**Exercise requirements**
Please copy each line of the records below that holds the word "keepdims".

Stored items:
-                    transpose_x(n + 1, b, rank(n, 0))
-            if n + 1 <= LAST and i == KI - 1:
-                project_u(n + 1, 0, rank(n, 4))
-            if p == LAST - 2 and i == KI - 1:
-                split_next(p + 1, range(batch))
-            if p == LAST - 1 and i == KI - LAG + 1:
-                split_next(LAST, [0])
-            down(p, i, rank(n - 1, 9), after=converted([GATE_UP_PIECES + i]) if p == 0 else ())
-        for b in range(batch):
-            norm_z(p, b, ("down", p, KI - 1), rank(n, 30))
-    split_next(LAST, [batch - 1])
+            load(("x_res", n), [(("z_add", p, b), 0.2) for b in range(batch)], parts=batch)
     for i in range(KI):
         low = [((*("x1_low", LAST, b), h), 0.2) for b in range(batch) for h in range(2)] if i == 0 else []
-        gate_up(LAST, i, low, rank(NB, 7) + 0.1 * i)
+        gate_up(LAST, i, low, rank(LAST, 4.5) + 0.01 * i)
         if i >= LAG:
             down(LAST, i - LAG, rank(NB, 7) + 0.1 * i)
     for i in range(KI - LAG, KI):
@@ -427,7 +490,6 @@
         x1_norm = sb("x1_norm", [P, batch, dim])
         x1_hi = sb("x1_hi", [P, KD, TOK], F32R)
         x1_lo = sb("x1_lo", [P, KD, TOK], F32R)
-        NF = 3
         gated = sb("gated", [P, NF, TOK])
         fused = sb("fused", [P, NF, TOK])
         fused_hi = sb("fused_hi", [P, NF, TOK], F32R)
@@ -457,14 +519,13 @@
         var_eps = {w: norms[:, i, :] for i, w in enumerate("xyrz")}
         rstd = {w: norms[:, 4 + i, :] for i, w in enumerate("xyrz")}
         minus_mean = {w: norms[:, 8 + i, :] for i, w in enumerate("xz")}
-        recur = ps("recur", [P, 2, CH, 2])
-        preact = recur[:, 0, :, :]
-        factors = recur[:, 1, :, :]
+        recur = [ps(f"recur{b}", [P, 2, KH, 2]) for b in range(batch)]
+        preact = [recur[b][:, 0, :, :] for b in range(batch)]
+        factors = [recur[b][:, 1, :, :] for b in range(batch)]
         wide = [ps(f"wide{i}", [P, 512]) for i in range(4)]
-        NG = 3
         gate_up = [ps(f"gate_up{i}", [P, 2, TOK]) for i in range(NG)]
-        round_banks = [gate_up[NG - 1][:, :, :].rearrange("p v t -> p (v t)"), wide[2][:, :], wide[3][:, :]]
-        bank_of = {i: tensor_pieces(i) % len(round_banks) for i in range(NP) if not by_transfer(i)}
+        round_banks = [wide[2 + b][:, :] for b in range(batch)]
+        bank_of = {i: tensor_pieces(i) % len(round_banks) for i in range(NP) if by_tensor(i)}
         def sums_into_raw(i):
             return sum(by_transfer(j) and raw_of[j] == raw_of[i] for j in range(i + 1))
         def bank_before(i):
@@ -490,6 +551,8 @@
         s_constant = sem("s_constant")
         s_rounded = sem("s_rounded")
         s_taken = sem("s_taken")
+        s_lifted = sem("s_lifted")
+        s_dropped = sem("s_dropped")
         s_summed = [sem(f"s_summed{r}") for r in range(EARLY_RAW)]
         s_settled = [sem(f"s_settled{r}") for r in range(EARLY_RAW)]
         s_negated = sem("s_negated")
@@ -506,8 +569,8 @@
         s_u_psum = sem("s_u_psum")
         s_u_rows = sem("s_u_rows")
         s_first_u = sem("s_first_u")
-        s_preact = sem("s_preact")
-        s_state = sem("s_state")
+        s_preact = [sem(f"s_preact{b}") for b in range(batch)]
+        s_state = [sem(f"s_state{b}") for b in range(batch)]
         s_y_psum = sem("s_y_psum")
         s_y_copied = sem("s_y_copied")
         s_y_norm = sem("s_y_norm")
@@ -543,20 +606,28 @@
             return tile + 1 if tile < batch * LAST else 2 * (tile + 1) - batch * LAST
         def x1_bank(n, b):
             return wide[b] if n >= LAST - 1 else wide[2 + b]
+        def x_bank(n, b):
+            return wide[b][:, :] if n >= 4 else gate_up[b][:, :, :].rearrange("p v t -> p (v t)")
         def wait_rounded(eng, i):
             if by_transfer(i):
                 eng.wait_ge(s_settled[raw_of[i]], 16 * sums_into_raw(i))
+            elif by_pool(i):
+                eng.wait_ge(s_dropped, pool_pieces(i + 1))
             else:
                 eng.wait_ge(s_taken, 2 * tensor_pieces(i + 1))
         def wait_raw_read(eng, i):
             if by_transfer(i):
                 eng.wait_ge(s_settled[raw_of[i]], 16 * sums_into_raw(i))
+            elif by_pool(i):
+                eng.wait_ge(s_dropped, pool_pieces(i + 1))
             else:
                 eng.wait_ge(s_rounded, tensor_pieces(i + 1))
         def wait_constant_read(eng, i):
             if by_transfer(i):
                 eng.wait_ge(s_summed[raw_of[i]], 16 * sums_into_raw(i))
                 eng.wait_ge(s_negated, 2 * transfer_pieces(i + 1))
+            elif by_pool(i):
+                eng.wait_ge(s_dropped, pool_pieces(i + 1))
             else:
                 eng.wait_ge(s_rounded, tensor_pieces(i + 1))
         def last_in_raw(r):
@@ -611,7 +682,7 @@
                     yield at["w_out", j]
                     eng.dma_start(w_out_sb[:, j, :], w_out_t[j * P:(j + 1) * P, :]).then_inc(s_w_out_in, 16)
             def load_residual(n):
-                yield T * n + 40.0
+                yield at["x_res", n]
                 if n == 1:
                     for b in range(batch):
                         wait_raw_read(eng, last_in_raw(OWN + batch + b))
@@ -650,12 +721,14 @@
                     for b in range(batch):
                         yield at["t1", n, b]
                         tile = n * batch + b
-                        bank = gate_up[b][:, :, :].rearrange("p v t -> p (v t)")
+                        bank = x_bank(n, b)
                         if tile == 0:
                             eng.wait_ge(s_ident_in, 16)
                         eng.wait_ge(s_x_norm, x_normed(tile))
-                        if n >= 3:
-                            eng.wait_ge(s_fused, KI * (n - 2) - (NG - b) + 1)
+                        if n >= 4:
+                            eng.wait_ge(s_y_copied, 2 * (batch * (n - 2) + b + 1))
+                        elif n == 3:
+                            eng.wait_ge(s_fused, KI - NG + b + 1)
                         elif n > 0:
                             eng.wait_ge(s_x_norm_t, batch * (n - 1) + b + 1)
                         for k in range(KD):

---

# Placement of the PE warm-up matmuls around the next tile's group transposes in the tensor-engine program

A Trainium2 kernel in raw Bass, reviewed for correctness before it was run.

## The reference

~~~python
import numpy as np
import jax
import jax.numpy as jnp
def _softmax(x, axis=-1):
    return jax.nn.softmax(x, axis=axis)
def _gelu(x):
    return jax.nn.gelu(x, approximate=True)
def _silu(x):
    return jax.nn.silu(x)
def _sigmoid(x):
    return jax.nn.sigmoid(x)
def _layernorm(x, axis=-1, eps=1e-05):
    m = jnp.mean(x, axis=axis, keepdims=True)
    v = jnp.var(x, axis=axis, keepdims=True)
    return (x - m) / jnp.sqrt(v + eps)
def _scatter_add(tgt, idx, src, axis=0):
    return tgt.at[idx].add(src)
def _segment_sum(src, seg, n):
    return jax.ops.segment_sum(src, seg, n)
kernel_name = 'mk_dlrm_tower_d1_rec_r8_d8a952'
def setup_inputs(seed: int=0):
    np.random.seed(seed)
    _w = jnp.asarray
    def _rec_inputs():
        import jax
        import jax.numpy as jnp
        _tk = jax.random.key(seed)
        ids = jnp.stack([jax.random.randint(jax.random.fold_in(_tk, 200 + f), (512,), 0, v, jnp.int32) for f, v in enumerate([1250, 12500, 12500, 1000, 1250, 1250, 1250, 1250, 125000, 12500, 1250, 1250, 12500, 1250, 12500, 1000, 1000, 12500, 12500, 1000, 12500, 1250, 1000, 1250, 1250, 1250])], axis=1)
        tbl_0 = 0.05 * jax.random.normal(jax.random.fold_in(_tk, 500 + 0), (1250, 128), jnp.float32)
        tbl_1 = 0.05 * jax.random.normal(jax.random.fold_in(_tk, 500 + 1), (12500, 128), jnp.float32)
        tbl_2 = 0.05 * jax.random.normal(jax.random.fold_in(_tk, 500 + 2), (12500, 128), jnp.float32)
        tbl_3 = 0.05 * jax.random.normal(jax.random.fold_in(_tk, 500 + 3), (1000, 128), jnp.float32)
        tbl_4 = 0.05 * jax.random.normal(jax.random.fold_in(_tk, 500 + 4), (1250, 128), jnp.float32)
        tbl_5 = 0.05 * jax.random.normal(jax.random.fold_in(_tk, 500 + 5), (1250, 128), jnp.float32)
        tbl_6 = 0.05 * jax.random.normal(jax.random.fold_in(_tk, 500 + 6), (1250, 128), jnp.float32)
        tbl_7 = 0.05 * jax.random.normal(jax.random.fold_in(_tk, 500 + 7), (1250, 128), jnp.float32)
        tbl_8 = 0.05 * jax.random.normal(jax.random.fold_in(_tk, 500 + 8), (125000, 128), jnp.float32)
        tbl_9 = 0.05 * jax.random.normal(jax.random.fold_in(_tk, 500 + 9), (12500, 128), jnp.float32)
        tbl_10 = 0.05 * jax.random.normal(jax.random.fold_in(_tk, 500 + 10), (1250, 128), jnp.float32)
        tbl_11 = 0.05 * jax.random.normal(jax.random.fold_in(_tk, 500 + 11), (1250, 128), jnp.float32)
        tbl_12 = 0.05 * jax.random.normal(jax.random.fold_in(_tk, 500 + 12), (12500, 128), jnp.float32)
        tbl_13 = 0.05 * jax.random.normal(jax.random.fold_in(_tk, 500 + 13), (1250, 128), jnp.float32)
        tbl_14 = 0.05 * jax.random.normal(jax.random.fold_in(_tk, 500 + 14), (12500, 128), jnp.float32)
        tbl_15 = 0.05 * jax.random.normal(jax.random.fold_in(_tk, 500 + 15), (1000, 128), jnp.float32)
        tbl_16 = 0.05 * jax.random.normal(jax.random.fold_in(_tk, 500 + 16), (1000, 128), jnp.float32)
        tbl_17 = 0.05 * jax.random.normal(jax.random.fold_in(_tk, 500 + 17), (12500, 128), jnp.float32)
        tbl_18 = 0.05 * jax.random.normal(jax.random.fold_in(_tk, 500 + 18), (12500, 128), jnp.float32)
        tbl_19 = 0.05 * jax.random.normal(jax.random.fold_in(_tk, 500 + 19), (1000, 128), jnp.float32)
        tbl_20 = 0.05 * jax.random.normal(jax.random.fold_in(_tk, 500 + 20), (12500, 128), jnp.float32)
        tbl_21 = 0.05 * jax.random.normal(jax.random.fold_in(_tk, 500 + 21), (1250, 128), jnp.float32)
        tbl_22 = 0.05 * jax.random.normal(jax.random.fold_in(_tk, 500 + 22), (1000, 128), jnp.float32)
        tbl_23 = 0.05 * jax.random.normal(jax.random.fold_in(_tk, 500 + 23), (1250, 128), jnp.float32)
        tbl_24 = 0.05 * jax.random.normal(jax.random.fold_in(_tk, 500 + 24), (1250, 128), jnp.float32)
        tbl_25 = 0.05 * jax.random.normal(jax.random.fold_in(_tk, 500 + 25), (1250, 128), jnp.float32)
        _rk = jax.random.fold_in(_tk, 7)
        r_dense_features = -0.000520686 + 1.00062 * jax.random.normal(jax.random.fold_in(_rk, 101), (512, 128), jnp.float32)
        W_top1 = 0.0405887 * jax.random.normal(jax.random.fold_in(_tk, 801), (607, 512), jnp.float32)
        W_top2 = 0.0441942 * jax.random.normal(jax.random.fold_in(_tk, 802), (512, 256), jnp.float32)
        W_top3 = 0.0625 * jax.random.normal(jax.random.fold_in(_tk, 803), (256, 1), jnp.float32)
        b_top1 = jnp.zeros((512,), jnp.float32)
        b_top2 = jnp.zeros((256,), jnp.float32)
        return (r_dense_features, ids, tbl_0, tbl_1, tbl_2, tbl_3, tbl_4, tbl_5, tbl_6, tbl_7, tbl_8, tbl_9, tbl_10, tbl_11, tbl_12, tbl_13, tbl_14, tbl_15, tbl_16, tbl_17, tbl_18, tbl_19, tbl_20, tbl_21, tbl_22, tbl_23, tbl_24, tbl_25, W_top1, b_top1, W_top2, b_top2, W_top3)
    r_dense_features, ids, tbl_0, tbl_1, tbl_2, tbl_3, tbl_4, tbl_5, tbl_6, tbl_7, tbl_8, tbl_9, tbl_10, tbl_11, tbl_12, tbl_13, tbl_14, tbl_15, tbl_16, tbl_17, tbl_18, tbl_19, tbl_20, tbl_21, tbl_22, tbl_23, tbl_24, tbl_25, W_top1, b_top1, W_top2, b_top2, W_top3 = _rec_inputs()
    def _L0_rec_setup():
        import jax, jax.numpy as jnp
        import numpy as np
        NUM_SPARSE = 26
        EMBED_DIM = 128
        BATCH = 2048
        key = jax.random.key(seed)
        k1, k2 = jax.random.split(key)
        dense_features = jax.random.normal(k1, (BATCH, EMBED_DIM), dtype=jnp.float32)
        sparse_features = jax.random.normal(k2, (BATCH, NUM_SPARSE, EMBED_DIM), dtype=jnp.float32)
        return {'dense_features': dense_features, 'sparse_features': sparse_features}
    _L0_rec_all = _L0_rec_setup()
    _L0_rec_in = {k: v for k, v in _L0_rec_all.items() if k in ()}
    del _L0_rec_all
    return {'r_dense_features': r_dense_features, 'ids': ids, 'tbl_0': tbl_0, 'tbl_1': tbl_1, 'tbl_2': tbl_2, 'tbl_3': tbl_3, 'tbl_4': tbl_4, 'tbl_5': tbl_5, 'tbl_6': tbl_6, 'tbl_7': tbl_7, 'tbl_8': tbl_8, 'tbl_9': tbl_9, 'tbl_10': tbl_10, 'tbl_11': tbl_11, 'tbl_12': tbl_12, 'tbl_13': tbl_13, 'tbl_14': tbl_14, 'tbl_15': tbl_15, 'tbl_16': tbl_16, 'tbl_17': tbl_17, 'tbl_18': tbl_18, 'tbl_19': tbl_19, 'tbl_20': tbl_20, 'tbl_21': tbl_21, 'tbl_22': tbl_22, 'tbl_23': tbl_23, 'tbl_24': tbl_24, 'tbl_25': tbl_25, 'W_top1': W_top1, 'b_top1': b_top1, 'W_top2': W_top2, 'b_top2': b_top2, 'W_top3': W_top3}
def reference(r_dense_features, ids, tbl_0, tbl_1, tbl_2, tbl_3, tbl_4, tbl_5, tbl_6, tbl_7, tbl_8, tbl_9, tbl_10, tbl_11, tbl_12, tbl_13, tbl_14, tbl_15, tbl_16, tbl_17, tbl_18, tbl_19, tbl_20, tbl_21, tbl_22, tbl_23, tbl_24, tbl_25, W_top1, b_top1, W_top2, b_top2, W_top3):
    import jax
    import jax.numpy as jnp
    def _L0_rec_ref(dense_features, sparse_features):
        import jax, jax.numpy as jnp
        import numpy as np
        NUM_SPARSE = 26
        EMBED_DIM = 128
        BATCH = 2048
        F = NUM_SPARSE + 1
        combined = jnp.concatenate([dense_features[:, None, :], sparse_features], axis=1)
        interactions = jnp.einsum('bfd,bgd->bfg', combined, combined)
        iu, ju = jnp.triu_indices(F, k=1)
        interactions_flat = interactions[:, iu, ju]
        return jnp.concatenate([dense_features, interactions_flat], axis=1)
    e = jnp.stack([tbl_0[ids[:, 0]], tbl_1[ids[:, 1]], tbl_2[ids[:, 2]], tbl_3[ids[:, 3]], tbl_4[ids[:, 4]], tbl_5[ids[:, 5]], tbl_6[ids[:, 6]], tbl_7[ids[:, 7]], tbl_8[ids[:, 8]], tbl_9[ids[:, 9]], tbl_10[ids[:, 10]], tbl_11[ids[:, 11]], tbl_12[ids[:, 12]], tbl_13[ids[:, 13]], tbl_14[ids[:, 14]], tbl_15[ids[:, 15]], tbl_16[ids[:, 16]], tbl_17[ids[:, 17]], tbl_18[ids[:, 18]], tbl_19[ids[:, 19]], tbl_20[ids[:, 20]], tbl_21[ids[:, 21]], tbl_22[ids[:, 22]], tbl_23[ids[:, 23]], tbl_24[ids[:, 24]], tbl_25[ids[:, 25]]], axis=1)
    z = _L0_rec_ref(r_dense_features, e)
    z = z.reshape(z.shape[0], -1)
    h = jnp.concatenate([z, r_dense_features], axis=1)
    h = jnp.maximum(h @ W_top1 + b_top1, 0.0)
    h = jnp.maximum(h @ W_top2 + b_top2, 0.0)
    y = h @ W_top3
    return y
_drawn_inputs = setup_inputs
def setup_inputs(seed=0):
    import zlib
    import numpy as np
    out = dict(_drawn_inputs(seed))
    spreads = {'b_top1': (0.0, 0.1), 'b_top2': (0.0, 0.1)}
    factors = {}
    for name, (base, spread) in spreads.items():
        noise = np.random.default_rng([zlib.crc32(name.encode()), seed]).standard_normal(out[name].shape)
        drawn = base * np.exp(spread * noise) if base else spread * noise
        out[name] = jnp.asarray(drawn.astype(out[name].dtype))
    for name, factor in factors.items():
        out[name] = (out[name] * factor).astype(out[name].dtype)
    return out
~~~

**Expected answer**
    m = jnp.mean(x, axis=axis, keepdims=True)
    v = jnp.var(x, axis=axis, keepdims=True)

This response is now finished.